**TASK DETAILS:** The data are to be restated in full, exactly as presented.

Top of DATA TO PROCESS

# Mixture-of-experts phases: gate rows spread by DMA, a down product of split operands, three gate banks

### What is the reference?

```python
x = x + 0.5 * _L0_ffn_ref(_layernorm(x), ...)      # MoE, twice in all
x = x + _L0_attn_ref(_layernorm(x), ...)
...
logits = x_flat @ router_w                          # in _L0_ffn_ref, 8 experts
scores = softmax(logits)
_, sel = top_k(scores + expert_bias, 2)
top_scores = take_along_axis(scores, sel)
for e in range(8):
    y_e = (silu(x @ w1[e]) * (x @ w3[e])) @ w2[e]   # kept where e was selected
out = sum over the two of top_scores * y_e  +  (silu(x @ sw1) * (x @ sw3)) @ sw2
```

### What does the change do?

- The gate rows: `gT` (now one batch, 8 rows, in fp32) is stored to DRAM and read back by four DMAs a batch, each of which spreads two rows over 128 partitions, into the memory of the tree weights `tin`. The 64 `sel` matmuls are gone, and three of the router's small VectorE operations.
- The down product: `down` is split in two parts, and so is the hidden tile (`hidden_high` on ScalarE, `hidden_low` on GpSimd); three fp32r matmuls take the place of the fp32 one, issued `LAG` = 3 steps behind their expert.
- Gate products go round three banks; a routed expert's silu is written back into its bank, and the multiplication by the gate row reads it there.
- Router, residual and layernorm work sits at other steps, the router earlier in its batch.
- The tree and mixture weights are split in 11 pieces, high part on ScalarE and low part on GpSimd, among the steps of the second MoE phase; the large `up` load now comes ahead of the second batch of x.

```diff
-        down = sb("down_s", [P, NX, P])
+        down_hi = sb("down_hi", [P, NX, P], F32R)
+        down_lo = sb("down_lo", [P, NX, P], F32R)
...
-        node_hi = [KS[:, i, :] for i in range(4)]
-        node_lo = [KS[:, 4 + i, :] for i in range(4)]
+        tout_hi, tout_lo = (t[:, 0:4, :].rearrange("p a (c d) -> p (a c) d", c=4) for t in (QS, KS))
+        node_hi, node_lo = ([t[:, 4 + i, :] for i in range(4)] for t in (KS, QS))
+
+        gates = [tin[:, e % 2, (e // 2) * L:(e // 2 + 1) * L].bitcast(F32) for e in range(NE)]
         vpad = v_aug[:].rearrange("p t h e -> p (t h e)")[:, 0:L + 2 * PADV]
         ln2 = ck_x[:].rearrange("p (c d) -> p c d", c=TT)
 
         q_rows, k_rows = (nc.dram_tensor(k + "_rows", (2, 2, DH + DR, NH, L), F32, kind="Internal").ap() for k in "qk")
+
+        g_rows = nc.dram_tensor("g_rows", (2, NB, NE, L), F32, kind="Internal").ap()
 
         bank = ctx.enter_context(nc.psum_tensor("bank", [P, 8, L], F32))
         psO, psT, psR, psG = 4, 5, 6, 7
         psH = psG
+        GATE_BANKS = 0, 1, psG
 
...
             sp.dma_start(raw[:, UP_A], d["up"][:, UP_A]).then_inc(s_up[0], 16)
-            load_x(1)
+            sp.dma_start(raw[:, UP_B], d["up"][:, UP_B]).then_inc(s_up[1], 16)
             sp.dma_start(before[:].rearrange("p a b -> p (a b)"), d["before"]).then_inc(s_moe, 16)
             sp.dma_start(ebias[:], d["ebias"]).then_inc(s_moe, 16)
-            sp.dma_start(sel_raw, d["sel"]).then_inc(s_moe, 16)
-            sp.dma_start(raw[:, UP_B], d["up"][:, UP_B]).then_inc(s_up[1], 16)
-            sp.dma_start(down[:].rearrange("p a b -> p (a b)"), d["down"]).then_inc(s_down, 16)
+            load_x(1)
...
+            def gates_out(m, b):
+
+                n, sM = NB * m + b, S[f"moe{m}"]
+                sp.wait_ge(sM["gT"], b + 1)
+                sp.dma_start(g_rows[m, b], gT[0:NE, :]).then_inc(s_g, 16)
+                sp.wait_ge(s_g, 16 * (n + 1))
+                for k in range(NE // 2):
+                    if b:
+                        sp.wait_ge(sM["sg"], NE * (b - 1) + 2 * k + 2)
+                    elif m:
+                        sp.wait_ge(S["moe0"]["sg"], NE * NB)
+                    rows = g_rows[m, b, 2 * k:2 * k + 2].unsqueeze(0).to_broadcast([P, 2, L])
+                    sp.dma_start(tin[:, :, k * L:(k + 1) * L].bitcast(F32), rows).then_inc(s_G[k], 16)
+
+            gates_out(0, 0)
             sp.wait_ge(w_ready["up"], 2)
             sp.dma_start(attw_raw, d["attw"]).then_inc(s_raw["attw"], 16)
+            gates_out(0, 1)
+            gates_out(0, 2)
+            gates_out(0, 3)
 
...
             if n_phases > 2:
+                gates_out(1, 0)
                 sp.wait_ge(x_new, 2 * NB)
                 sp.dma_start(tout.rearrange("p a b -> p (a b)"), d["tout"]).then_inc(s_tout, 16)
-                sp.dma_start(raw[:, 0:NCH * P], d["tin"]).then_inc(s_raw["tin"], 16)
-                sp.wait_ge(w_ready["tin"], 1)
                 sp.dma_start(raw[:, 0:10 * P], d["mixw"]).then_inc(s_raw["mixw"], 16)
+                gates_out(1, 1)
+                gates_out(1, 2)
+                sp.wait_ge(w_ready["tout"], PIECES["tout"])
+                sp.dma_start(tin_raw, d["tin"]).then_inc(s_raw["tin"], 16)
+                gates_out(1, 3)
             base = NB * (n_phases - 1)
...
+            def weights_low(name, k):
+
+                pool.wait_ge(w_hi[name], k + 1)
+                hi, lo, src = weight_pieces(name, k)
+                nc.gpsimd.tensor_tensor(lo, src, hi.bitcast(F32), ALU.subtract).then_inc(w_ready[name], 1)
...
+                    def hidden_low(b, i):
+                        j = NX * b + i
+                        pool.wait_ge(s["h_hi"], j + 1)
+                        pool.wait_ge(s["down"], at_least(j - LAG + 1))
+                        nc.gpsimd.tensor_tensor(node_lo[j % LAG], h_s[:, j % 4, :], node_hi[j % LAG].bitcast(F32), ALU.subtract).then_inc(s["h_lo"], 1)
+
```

Bottom of DATA TO PROCESS

**EXERCISE ANSWER:**
# Mixture-of-experts phases: gate rows spread by DMA, a down product of split operands, three gate banks

### What is the reference?

```python
x = x + 0.5 * _L0_ffn_ref(_layernorm(x), ...)      # MoE, twice in all
x = x + _L0_attn_ref(_layernorm(x), ...)
...
logits = x_flat @ router_w                          # in _L0_ffn_ref, 8 experts
scores = softmax(logits)
_, sel = top_k(scores + expert_bias, 2)
top_scores = take_along_axis(scores, sel)
for e in range(8):
    y_e = (silu(x @ w1[e]) * (x @ w3[e])) @ w2[e]   # kept where e was selected
out = sum over the two of top_scores * y_e  +  (silu(x @ sw1) * (x @ sw3)) @ sw2
```

### What does the change do?

- The gate rows: `gT` (now one batch, 8 rows, in fp32) is stored to DRAM and read back by four DMAs a batch, each of which spreads two rows over 128 partitions, into the memory of the tree weights `tin`. The 64 `sel` matmuls are gone, and three of the router's small VectorE operations.
- The down product: `down` is split in two parts, and so is the hidden tile (`hidden_high` on ScalarE, `hidden_low` on GpSimd); three fp32r matmuls take the place of the fp32 one, issued `LAG` = 3 steps behind their expert.
- Gate products go round three banks; a routed expert's silu is written back into its bank, and the multiplication by the gate row reads it there.
- Router, residual and layernorm work sits at other steps, the router earlier in its batch.
- The tree and mixture weights are split in 11 pieces, high part on ScalarE and low part on GpSimd, among the steps of the second MoE phase; the large `up` load now comes ahead of the second batch of x.

```diff
-        down = sb("down_s", [P, NX, P])
+        down_hi = sb("down_hi", [P, NX, P], F32R)
+        down_lo = sb("down_lo", [P, NX, P], F32R)
...
-        node_hi = [KS[:, i, :] for i in range(4)]
-        node_lo = [KS[:, 4 + i, :] for i in range(4)]
+        tout_hi, tout_lo = (t[:, 0:4, :].rearrange("p a (c d) -> p (a c) d", c=4) for t in (QS, KS))
+        node_hi, node_lo = ([t[:, 4 + i, :] for i in range(4)] for t in (KS, QS))
+
+        gates = [tin[:, e % 2, (e // 2) * L:(e // 2 + 1) * L].bitcast(F32) for e in range(NE)]
         vpad = v_aug[:].rearrange("p t h e -> p (t h e)")[:, 0:L + 2 * PADV]
         ln2 = ck_x[:].rearrange("p (c d) -> p c d", c=TT)
 
         q_rows, k_rows = (nc.dram_tensor(k + "_rows", (2, 2, DH + DR, NH, L), F32, kind="Internal").ap() for k in "qk")
+
+        g_rows = nc.dram_tensor("g_rows", (2, NB, NE, L), F32, kind="Internal").ap()
 
         bank = ctx.enter_context(nc.psum_tensor("bank", [P, 8, L], F32))
         psO, psT, psR, psG = 4, 5, 6, 7
         psH = psG
+        GATE_BANKS = 0, 1, psG
 
...
             sp.dma_start(raw[:, UP_A], d["up"][:, UP_A]).then_inc(s_up[0], 16)
-            load_x(1)
+            sp.dma_start(raw[:, UP_B], d["up"][:, UP_B]).then_inc(s_up[1], 16)
             sp.dma_start(before[:].rearrange("p a b -> p (a b)"), d["before"]).then_inc(s_moe, 16)
             sp.dma_start(ebias[:], d["ebias"]).then_inc(s_moe, 16)
-            sp.dma_start(sel_raw, d["sel"]).then_inc(s_moe, 16)
-            sp.dma_start(raw[:, UP_B], d["up"][:, UP_B]).then_inc(s_up[1], 16)
-            sp.dma_start(down[:].rearrange("p a b -> p (a b)"), d["down"]).then_inc(s_down, 16)
+            load_x(1)
...
+            def gates_out(m, b):
+
+                n, sM = NB * m + b, S[f"moe{m}"]
+                sp.wait_ge(sM["gT"], b + 1)
+                sp.dma_start(g_rows[m, b], gT[0:NE, :]).then_inc(s_g, 16)
+                sp.wait_ge(s_g, 16 * (n + 1))
+                for k in range(NE // 2):
+                    if b:
+                        sp.wait_ge(sM["sg"], NE * (b - 1) + 2 * k + 2)
+                    elif m:
+                        sp.wait_ge(S["moe0"]["sg"], NE * NB)
+                    rows = g_rows[m, b, 2 * k:2 * k + 2].unsqueeze(0).to_broadcast([P, 2, L])
+                    sp.dma_start(tin[:, :, k * L:(k + 1) * L].bitcast(F32), rows).then_inc(s_G[k], 16)
+
+            gates_out(0, 0)
             sp.wait_ge(w_ready["up"], 2)
             sp.dma_start(attw_raw, d["attw"]).then_inc(s_raw["attw"], 16)
+            gates_out(0, 1)
+            gates_out(0, 2)
+            gates_out(0, 3)
 
...
             if n_phases > 2:
+                gates_out(1, 0)
                 sp.wait_ge(x_new, 2 * NB)
                 sp.dma_start(tout.rearrange("p a b -> p (a b)"), d["tout"]).then_inc(s_tout, 16)
-                sp.dma_start(raw[:, 0:NCH * P], d["tin"]).then_inc(s_raw["tin"], 16)
-                sp.wait_ge(w_ready["tin"], 1)
                 sp.dma_start(raw[:, 0:10 * P], d["mixw"]).then_inc(s_raw["mixw"], 16)
+                gates_out(1, 1)
+                gates_out(1, 2)
+                sp.wait_ge(w_ready["tout"], PIECES["tout"])
+                sp.dma_start(tin_raw, d["tin"]).then_inc(s_raw["tin"], 16)
+                gates_out(1, 3)
             base = NB * (n_phases - 1)
...
+            def weights_low(name, k):
+
+                pool.wait_ge(w_hi[name], k + 1)
+                hi, lo, src = weight_pieces(name, k)
+                nc.gpsimd.tensor_tensor(lo, src, hi.bitcast(F32), ALU.subtract).then_inc(w_ready[name], 1)
...
+                    def hidden_low(b, i):
+                        j = NX * b + i
+                        pool.wait_ge(s["h_hi"], j + 1)
+                        pool.wait_ge(s["down"], at_least(j - LAG + 1))
+                        nc.gpsimd.tensor_tensor(node_lo[j % LAG], h_s[:, j % 4, :], node_hi[j % LAG].bitcast(F32), ALU.subtract).then_inc(s["h_lo"], 1)
+
```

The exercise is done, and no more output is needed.